=== Given entries ===
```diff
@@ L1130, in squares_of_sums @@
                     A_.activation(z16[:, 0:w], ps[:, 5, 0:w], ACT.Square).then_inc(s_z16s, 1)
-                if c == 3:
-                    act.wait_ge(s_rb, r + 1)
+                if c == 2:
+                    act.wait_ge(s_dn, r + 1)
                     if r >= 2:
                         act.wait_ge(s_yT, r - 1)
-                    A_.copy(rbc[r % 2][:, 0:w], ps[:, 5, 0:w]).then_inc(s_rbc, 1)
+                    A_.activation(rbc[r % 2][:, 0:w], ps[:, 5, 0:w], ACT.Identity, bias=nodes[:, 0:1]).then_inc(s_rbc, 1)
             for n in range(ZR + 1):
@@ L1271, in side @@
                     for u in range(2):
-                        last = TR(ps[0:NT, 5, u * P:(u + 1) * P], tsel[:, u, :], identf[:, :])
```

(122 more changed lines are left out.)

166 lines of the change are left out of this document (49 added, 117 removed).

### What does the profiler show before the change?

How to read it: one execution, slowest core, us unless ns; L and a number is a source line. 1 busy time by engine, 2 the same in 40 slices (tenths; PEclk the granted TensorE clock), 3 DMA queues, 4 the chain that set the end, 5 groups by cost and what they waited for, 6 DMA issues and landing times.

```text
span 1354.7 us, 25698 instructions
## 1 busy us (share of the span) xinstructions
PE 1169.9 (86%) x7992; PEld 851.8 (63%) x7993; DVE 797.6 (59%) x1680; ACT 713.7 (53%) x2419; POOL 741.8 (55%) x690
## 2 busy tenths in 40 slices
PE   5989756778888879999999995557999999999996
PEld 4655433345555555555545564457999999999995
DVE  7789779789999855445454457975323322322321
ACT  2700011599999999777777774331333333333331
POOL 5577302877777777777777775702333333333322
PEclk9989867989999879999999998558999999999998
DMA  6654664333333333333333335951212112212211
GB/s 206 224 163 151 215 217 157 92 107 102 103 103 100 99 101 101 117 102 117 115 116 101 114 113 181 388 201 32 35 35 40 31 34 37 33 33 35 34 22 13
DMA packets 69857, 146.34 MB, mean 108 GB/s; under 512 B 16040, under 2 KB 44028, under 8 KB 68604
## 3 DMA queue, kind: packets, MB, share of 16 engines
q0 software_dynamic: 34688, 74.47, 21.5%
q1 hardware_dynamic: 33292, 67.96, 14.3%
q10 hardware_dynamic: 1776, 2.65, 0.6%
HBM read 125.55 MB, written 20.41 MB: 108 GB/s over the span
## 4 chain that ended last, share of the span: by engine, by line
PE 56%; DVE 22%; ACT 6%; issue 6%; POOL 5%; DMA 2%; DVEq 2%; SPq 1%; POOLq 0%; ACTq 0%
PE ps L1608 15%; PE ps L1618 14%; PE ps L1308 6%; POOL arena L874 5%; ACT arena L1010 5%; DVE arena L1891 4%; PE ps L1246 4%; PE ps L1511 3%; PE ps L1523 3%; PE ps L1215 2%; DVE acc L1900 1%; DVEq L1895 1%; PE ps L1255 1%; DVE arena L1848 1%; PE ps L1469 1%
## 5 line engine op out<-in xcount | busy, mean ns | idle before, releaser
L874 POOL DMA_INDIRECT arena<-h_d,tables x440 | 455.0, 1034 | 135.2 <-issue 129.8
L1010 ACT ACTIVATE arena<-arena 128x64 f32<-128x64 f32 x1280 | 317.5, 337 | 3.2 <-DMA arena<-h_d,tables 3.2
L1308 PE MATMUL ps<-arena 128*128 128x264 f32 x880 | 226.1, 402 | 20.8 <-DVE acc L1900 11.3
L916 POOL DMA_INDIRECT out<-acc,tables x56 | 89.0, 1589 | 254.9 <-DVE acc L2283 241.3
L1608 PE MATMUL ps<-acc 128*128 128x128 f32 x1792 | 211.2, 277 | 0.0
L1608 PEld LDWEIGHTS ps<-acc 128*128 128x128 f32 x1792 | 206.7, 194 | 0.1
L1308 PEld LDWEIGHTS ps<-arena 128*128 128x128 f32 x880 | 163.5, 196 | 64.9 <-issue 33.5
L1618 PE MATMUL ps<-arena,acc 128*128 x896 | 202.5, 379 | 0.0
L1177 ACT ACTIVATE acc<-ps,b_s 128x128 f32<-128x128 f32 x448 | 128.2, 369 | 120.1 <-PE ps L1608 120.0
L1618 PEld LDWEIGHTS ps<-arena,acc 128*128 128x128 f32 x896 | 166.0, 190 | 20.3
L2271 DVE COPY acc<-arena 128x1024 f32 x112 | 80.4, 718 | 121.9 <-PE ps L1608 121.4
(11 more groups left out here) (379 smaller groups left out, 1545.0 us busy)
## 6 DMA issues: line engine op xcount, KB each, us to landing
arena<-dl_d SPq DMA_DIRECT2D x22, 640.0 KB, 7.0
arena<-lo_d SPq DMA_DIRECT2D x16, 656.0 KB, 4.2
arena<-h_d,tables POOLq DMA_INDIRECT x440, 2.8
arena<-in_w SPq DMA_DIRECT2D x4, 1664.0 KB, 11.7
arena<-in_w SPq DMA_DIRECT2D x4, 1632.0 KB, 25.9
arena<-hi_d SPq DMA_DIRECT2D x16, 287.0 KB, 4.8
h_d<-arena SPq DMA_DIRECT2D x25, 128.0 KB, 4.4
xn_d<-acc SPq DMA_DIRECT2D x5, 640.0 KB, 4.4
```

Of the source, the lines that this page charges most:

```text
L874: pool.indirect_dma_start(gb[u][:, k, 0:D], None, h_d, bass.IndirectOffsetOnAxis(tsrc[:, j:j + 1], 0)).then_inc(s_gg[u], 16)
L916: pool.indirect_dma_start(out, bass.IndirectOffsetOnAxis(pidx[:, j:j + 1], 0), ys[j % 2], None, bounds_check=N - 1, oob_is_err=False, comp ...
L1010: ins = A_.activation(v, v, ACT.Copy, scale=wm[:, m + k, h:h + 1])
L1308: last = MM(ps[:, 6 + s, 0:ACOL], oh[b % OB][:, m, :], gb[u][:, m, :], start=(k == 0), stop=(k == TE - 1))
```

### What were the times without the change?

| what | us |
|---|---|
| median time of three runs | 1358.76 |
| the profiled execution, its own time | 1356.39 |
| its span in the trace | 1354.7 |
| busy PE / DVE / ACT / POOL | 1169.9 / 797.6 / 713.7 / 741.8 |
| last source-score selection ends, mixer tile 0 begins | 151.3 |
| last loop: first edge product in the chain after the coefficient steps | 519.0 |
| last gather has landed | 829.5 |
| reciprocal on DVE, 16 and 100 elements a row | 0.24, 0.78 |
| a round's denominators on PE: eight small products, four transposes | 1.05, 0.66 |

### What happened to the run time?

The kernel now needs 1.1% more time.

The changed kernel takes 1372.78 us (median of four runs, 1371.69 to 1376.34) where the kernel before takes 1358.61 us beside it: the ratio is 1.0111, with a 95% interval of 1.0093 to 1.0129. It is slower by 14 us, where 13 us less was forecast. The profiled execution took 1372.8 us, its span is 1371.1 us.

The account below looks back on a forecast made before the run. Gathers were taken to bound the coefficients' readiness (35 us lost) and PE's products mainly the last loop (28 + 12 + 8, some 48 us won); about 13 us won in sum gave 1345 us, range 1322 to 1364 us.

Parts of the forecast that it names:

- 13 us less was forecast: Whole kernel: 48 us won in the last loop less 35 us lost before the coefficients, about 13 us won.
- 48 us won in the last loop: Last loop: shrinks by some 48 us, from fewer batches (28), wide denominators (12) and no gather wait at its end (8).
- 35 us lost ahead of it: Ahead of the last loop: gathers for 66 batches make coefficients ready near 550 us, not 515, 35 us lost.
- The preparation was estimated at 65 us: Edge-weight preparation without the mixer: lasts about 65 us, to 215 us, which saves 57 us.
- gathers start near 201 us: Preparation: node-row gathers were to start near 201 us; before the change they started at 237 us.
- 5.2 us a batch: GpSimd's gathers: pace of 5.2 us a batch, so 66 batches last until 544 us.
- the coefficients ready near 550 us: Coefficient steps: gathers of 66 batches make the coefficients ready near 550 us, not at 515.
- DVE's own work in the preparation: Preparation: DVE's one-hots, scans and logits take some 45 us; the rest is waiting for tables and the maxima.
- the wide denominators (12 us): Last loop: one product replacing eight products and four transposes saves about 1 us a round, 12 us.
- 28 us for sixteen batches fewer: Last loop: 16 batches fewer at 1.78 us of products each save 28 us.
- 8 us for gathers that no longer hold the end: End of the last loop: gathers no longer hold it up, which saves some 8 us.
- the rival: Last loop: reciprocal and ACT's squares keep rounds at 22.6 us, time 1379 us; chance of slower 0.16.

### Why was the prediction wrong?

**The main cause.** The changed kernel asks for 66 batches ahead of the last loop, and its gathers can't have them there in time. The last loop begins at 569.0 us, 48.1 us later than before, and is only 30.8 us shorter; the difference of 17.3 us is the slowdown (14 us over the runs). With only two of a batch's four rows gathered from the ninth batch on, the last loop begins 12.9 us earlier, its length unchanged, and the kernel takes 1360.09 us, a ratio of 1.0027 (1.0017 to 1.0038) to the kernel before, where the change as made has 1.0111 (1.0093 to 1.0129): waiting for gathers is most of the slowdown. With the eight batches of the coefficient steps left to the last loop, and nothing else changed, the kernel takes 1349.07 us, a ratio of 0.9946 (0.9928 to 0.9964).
===
Exercise instructions: Pull out all lines from the entries above in which the word "tenths" appears.

Response area:
How to read it: one execution, slowest core, us unless ns; L and a number is a source line. 1 busy time by engine, 2 the same in 40 slices (tenths; PEclk the granted TensorE clock), 3 DMA queues, 4 the chain that set the end, 5 groups by cost and what they waited for, 6 DMA issues and landing times.
## 2 busy tenths in 40 slices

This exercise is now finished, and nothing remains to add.